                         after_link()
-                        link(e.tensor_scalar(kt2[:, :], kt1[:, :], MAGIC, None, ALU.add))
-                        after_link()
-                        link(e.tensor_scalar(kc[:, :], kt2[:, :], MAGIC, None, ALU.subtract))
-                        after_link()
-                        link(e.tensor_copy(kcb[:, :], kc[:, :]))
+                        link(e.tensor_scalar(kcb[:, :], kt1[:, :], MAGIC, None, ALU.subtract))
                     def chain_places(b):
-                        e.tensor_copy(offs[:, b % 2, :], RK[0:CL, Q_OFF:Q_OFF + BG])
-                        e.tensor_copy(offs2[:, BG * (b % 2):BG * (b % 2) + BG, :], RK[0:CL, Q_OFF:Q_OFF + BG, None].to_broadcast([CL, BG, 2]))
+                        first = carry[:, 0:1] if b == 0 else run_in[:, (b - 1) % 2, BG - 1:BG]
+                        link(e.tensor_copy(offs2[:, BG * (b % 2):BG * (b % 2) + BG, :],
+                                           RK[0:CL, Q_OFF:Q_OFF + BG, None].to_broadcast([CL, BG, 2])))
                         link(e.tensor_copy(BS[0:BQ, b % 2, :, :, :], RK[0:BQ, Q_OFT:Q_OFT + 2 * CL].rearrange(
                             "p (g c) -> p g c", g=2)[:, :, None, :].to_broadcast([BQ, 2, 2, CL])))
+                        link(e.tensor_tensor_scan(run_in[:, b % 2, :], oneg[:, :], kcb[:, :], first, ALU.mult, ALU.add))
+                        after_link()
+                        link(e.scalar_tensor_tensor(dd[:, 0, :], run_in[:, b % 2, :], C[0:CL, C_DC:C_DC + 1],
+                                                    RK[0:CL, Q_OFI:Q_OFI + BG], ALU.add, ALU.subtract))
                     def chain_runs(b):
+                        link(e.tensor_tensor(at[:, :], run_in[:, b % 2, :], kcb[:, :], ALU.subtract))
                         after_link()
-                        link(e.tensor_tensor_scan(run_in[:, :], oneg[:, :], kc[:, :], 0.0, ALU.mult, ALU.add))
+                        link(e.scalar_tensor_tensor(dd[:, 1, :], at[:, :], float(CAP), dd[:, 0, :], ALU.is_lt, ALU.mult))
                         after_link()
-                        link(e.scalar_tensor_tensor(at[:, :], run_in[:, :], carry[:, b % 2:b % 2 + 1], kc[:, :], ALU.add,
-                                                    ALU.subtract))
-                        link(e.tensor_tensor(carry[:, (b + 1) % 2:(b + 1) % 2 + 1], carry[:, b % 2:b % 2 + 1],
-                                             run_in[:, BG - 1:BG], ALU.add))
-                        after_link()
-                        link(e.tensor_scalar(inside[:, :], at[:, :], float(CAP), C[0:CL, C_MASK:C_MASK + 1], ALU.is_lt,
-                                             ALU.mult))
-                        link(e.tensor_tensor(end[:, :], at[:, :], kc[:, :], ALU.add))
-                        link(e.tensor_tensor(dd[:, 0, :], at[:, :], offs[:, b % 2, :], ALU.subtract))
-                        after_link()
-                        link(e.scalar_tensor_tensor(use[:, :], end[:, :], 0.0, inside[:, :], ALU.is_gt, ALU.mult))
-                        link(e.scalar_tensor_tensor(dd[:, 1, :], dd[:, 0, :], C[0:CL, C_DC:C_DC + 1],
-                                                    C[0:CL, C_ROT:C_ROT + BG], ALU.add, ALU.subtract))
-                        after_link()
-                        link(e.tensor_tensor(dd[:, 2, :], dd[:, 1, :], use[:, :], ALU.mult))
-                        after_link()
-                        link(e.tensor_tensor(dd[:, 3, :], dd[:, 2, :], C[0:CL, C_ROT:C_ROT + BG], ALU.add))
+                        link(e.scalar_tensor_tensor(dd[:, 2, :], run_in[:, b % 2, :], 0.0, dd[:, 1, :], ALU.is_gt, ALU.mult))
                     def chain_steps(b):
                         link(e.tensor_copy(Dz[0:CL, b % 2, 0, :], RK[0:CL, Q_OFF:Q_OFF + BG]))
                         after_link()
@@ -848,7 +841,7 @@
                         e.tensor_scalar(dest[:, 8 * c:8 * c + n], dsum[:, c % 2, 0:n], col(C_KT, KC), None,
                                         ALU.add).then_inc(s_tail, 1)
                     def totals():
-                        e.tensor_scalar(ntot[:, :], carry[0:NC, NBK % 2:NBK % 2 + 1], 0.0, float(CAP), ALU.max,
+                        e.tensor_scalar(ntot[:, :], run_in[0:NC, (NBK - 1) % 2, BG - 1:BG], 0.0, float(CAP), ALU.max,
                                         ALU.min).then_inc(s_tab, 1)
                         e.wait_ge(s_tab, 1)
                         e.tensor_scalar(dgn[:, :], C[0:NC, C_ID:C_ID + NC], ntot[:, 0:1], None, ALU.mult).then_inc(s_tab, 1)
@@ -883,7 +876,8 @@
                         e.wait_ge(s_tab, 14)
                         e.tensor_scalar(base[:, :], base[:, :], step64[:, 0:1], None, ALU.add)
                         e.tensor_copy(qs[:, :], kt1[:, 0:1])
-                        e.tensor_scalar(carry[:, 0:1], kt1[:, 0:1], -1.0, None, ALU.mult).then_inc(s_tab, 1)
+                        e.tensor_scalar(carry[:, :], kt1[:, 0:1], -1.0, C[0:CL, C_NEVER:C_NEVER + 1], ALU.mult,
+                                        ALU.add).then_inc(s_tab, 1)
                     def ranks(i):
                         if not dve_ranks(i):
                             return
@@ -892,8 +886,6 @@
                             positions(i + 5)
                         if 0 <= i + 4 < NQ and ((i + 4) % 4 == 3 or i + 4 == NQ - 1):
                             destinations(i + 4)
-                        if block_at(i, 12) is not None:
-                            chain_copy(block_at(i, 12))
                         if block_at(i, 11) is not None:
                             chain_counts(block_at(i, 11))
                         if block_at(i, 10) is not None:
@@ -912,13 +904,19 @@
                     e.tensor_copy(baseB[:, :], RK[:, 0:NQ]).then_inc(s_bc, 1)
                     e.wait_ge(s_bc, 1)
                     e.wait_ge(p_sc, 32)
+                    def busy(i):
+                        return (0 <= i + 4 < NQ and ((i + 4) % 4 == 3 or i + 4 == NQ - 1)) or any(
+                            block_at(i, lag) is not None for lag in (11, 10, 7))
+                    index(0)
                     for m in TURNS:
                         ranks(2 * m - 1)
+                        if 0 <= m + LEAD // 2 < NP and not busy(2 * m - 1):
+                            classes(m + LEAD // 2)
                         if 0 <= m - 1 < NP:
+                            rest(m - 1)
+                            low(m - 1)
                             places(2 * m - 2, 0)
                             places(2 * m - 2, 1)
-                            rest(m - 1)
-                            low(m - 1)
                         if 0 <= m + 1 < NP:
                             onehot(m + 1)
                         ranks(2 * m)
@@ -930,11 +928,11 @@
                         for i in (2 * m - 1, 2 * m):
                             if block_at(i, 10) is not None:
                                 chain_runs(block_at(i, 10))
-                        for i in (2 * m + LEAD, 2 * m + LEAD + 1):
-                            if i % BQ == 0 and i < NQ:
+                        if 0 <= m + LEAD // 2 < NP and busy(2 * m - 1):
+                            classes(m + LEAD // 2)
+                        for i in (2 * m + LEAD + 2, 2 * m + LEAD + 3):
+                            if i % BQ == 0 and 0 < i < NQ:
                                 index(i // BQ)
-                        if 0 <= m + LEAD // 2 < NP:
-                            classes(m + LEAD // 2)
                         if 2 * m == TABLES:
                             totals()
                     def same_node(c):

************

▶ What you should do:
In the records above, some lines may contain the word "inside"; copy every one of them.

▶ Written solution:
-                        link(e.tensor_scalar(inside[:, :], at[:, :], float(CAP), C[0:CL, C_MASK:C_MASK + 1], ALU.is_lt,
-                        link(e.scalar_tensor_tensor(use[:, :], end[:, :], 0.0, inside[:, :], ALU.is_gt, ALU.mult))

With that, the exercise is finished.